IHSG 2018 - indopremier.com
Jika kita cermati lebih lanjut pelemahan rupiah disebabkan oleh beberapa faktor,dan dari sekian banyak faktor, yang memiliki dampak terbesar adalah kebijakan eksternal Amerika Serikat, terbukti tidak hanya rupiah saja yang melemah terhadap dollar AS akan tetapi beberapa mata uang diseluruh dunia khususnya regional asia juga mengalami pelemahan.Beberapa kebijakan negeri Paman Sam yang berdampak negatif terhadap rupiah antara lain adalah rencana kenaikan suku bunga acuan The Fed sebanyak tiga hingga empat kali yang dianggap terlalu agresif atau sering disebut dengan istilah "Hawkish" (The Fed atau Federal Reserve adalah Bank Sentral AS yang memiliki otoritas dibidang moneter), dalam ekonomi, pelaku ekonomi akan merespon setiap rencana kenaikan suku bunga meskipun baru sebatas wacana, hal ini dikarenakan pengumuman rencana kenaikan suku bunga tersebut mempengaruhi forecasting atau perkiraan kondisi perekonomian dimasa depan, dan pelaku ekonomi selalu merespon setiap insentif yang diberikan oleh pemerintah.Kenaikan suku bunga acuan di AS akan menarik lebih banyak investor ke negara tersebut karena menawarkan imbal hasil yang lebih menarik, dilain sisi, negara lain seperti Indonesia akan terkena dampak negatif karena jika pemerintah tidak merespon dengan menaikan suku bunga acuannya maka dapat dipastikan aliran dana asing akan keluar dari Indonesia.Kenaikan suku bunga acuan diAS bersamaan dengan kebijakan fiskal ekspansional berupa penurunan pajak telah menyebabkan yield obligasi pemerintah AS atau sering disebut US Treasury Bond naik menjadi 3,1% jauh melesat dari perkiraan BI sebesar 2,75%. hal inilah yang menyebabkan Capital Reversal yaitu pembalikan modal dari negara maju maupun emerging market seperti Indonesia menuju AS. Lalu, apa hubungan semua ini dengan konsep The Imposible Trinity"?. The Impossible Trinity atau Trilemma adalah konsep yang menyatakan bahwa sebuah negara harus memilih salah satu sisi dari sebuah segitiga yang masing-masing dari sisi tersebut adalah aliran modal bebas, kurs tetap (atau dapat diartikan juga mengatur kurs mata uangnya), dan kebijakan moneter independen, sehingga melupakan kelebihan dari sisi yang lain.

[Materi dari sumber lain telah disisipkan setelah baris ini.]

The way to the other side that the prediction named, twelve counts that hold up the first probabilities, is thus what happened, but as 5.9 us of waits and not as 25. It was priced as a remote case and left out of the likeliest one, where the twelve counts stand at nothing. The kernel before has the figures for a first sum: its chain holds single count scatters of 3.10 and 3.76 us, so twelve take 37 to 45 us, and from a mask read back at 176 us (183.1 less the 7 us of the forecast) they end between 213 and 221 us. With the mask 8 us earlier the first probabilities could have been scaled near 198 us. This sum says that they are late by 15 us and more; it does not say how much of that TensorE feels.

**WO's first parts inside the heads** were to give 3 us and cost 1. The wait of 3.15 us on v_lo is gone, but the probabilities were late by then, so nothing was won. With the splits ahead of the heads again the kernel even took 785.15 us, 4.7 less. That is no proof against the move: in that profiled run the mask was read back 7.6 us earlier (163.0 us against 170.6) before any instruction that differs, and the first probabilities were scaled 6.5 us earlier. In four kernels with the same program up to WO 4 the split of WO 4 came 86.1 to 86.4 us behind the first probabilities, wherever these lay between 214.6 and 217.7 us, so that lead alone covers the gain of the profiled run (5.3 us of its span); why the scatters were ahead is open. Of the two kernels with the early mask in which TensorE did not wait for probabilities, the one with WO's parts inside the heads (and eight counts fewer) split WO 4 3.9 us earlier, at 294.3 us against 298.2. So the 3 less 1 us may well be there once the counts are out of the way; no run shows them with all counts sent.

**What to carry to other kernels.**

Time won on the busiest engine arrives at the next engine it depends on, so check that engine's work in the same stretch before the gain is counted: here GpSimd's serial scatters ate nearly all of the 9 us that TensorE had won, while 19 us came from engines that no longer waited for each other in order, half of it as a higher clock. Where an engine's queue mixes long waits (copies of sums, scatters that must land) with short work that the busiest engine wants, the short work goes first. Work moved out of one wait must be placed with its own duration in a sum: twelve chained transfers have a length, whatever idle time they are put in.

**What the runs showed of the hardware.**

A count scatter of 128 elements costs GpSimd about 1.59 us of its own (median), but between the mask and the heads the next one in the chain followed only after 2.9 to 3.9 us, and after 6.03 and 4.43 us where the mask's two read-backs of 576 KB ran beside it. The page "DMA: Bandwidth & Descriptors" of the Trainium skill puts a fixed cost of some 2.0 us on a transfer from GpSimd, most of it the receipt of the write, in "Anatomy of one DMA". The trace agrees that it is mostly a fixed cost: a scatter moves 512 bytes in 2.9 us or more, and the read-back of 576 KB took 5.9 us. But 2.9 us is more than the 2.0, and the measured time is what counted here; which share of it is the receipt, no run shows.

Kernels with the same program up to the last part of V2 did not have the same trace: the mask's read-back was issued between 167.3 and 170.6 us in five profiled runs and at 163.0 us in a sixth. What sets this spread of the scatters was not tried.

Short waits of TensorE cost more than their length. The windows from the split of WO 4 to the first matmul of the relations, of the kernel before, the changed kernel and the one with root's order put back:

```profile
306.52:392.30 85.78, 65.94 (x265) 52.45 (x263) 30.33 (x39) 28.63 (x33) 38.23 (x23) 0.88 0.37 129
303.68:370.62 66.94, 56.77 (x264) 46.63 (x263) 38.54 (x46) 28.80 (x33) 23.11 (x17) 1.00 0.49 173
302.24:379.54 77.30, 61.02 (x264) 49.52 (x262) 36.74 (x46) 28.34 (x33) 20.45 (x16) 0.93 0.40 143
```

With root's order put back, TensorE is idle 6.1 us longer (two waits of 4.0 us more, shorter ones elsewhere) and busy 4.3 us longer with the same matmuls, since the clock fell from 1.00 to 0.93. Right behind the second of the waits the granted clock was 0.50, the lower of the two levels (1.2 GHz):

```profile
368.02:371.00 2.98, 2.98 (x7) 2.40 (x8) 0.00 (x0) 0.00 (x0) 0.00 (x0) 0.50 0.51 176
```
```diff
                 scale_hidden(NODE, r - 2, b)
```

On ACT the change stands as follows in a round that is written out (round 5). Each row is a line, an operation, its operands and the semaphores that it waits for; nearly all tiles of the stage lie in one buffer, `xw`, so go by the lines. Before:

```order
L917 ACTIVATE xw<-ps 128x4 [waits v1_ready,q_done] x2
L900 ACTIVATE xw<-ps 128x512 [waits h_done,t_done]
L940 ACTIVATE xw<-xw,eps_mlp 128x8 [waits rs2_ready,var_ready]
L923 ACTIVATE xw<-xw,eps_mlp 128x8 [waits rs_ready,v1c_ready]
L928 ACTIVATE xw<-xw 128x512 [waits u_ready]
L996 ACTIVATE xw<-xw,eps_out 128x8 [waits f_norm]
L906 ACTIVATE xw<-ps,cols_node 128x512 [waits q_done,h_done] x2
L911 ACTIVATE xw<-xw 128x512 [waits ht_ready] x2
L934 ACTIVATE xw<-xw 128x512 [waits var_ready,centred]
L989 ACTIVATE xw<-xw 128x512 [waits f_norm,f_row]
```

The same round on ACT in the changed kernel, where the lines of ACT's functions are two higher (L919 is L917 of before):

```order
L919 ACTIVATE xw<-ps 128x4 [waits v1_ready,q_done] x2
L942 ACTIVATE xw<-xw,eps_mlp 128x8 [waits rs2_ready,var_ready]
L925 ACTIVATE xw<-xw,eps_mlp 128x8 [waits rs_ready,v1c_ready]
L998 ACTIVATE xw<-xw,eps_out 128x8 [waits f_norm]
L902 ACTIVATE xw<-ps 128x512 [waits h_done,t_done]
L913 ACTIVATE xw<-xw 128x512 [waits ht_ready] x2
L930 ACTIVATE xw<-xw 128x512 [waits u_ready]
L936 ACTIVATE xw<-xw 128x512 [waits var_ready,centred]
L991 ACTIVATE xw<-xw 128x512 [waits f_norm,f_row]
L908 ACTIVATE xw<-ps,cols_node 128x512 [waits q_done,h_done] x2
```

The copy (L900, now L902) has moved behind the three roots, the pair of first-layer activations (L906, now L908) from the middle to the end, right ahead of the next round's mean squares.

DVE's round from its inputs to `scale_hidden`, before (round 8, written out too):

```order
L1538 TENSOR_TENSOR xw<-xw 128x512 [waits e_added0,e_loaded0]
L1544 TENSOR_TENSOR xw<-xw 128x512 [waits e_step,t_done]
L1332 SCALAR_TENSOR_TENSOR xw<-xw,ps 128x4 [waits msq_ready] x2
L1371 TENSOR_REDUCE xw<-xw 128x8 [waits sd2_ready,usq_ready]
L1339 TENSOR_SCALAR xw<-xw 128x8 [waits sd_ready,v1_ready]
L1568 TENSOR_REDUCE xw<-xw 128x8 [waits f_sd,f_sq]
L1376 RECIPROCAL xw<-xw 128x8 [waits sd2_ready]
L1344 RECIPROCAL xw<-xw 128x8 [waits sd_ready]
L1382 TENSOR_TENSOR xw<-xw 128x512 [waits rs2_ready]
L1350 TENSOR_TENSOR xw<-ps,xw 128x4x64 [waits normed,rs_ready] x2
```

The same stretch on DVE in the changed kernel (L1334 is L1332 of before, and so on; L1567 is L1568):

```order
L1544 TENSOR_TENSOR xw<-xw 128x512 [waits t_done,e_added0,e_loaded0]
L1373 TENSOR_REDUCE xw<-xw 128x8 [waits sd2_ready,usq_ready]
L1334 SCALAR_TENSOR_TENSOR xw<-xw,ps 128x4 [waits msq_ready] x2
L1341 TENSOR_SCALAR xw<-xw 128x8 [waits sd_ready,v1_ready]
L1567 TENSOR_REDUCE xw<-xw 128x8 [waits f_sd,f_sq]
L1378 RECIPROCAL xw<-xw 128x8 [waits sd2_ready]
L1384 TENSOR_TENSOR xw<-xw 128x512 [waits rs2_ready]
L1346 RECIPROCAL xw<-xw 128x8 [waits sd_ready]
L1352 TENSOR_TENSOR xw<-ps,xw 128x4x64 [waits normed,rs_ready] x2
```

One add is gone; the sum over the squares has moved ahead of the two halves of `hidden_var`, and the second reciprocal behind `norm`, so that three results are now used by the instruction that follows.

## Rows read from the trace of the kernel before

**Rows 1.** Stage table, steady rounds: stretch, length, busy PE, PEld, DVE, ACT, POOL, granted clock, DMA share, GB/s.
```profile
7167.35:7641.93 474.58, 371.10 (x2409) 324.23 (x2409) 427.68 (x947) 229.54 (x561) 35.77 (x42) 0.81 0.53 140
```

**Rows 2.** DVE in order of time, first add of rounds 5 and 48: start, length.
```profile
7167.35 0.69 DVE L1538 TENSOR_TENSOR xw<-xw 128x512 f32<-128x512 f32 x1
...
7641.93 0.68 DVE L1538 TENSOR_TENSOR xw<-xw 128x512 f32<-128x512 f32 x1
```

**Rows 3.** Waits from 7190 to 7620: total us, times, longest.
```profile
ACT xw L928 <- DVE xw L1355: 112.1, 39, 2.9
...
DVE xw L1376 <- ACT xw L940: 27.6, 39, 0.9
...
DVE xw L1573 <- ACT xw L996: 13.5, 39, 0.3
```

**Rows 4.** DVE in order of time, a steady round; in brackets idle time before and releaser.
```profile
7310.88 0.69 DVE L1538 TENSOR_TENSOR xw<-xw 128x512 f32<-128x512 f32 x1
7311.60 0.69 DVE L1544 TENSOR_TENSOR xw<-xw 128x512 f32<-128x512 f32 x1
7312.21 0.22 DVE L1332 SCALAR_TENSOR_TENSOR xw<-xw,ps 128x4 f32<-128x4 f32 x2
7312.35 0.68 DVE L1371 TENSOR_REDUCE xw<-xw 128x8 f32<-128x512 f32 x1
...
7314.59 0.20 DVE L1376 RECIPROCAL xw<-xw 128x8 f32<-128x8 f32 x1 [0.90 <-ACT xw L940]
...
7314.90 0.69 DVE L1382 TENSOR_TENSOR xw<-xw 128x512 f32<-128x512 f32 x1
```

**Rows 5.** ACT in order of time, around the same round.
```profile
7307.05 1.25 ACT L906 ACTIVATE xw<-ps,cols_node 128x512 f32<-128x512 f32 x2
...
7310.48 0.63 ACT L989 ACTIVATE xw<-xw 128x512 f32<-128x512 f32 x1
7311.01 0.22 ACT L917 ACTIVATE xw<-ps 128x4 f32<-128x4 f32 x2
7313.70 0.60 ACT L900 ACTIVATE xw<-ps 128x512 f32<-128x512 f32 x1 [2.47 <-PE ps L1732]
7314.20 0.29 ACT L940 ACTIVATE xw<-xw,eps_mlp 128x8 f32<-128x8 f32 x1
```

The Trilemma Triangle - investopedia.com
Seperti yang diketahui, Indonesia adalah penganut aliran modal (devisa) bebas ,bahkan bisa dibilang terlalu bebas, terutama sejak krisis pada tahun 1998.Aliran devisa dengan mudah keluar masuk dari Indonesia, hal tersebut dilakukan demi memperbaiki perekonomian diwaktu itu.Hingga sekarang, Indonesia adalah penganut rezim devisa bebas yang sangat memanjakan dana asing untuk masuk dan keluar dari Indonesia.Di Indonesia, kata-kata Capital Control adalah hal yang tabu untuk dibicarakan, ketika pemerintah memberlakukan Capital Control bahkan ketika hanya sebatas wacana saja maka dapat dipastikan akan terjadi kepanikan yang sangat besar,hal ini akan membuat investor menjadi tidak nyaman dan kemungkinan besar akan segera out dari Indonesia.Dengan demikian, pemerintah akan sangat kesulitan mengatur aliran devisa dengan kebijakan yang lebih ketat tanpa menyebabkan kepanikan di pasar. Risiko yang lebih besar akan timbul ketika para investor asing sudah tidak tertarik untuk berinvestasi di Indonesia, maka pasar keuangan akan jatuh dan rupiah dapat dipastikan semakin terpuruk.Sebagai penganut rezim devisa bebas maka sudah menjadi resiko bagi Indonesia apabila rupiah menjadi volatile mengikuti kinerja dari dollar AS.Hal ini tidak dapat dihindarkan, akan tetapi dapat diminimalisir. Salah satu cara yang dapat dilakukan oleh pemerintah adalah berusaha untuk mengurangi ketergantungan terhadap dollar AS. Hal tersebut dapat dilakukan antara lain dengan meningkatkan industri pengolahan komoditas dalam negeri , industri yang menyediakan bahan baku, dan industri yang menyediakan barang modal sehingga secara keseluruhan kebutuhan industri didalam negeri masih dapat terpenuhi dengan baik tanpa tergantung dengan impor yang menghabiskan cadangan devisa negara.